Fellow creatives, theatre-makers: putting on one play isn’t easy, so a festival of nine plays is no walk in the park. As one of the trainees of the StoneCrabs Young Directors Training Programme who will direct a play for a three-night festival in March as part of the training, I feel very fortunate to have been chosen and equally daunted by what’s to come.

Up until Christmas, we were meeting twice a week to talk all things producing and to receive the artistic training, becoming familiar with artists such as Boal and Bogart. As things step up a gear with meetings and training restarting and the Stomping Ground festival in sight, I thought it would be great to share this second half of the journey.

As one of the nine directors on the programme I’d like to share what we’re all doing to get things going. I want this series to be a time capsule for when it all becomes a distant memory, and to help future directors starting out with some hints, tips, and good old-fashioned hindsight.

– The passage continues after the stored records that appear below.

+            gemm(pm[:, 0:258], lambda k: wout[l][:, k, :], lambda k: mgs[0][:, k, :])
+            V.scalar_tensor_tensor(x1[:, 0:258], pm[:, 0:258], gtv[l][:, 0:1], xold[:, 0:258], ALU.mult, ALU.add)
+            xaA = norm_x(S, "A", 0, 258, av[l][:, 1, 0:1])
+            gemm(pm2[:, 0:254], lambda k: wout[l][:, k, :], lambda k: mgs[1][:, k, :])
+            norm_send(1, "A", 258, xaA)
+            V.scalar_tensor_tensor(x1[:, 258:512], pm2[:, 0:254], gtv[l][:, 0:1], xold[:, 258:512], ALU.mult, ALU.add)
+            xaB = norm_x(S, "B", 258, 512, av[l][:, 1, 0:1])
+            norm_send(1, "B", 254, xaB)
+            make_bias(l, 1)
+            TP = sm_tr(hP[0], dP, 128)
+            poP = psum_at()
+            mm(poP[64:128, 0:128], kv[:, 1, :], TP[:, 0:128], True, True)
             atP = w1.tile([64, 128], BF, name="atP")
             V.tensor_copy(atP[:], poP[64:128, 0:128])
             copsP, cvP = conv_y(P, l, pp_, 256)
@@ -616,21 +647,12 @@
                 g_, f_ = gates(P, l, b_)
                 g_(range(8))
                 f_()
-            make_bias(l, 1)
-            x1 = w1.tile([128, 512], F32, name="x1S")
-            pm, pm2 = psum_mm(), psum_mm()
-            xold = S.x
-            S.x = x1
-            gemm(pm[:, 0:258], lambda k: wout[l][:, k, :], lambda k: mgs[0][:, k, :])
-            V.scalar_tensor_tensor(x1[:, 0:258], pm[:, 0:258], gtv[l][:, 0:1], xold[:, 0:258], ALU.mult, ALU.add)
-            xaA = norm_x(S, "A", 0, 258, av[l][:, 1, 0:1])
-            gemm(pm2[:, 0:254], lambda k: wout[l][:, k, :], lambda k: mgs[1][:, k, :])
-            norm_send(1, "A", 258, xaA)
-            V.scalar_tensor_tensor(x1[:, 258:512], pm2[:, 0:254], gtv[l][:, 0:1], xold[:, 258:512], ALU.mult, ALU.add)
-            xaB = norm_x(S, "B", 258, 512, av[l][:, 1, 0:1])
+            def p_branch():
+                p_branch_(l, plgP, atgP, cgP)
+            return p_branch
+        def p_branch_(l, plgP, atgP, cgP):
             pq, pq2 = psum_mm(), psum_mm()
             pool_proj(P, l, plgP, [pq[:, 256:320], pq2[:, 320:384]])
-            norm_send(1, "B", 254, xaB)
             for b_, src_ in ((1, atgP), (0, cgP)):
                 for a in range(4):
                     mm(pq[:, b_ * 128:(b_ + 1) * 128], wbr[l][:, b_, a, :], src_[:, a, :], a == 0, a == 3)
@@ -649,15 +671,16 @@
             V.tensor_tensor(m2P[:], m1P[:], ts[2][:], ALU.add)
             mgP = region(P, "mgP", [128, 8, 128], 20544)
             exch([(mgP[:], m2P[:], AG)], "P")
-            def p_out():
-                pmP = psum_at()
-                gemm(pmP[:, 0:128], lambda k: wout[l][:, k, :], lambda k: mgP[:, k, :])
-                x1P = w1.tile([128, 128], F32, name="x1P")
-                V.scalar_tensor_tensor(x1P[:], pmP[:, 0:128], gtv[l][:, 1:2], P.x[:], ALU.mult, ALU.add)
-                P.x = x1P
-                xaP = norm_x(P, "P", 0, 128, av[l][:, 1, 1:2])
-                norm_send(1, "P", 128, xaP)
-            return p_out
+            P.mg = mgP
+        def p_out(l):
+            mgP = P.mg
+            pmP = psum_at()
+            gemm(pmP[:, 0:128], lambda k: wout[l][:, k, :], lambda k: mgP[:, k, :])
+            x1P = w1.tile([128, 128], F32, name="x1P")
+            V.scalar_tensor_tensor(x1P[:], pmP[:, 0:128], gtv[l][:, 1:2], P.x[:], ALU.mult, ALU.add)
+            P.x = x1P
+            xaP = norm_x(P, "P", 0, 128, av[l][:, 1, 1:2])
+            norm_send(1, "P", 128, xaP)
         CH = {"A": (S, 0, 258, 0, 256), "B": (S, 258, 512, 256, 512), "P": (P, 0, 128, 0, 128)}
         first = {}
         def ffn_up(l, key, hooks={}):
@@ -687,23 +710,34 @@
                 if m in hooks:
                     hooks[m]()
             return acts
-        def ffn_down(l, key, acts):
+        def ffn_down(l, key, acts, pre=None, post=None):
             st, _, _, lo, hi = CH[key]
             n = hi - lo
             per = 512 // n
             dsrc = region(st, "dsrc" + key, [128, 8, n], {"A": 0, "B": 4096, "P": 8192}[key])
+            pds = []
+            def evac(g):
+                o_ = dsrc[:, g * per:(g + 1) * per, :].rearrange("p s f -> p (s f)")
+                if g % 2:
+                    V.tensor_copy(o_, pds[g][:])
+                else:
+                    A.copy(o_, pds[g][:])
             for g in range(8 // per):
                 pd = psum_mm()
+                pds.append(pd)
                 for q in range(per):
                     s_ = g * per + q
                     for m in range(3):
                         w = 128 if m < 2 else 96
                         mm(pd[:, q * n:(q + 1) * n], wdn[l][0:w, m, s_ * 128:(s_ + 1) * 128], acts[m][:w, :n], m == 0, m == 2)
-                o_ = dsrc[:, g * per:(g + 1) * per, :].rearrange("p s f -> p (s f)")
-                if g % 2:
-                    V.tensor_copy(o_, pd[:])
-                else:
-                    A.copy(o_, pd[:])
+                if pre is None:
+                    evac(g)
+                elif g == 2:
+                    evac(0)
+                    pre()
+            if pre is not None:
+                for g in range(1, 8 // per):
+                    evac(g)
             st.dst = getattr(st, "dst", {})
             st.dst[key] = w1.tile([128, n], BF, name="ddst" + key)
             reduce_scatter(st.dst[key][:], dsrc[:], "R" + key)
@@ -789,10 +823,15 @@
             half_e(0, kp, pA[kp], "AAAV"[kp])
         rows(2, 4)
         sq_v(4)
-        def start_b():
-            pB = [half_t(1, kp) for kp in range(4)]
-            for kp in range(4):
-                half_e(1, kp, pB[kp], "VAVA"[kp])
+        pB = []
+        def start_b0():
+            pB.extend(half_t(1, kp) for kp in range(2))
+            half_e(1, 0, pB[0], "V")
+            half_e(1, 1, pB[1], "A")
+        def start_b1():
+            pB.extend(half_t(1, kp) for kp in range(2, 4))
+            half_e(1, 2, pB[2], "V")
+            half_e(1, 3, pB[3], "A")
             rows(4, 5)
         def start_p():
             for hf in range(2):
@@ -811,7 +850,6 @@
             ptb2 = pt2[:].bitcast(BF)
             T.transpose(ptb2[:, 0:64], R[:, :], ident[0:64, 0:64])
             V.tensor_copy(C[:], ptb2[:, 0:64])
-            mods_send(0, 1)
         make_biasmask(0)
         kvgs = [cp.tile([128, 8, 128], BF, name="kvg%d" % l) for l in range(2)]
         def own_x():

Firstly, Kickstarter. We have just successfully completed a kickstarter campaign as part of our fundraising—which is lucky for us, because if we hadn’t met the target we’d have gotten nothing!

Family and friends are your main, if not only, donation source. However lovely it would be for a local philanthropist to donate to your project, it is highly unlikely, so plough your efforts into those you know. That being said, random acts of kindness do exist. Sometimes it is just down to luck and timing, but a social media presence is crucial to get the idea of donating etched into people’s brains. We’ve managed to secure funds from some trusts, too, so if searching, look for organisations that connect with a theme or purpose of your play, find those connections.

image05

Participants on the programme (From L-R, Luke Howarth, Edwina Strobl, Chris Davis, Fernanda Mandagará, Bethany Kapila, Alex Prescot, Francine Morgan, Kwong Loke (Course Leader), Emily Marshall, Sam Luffman)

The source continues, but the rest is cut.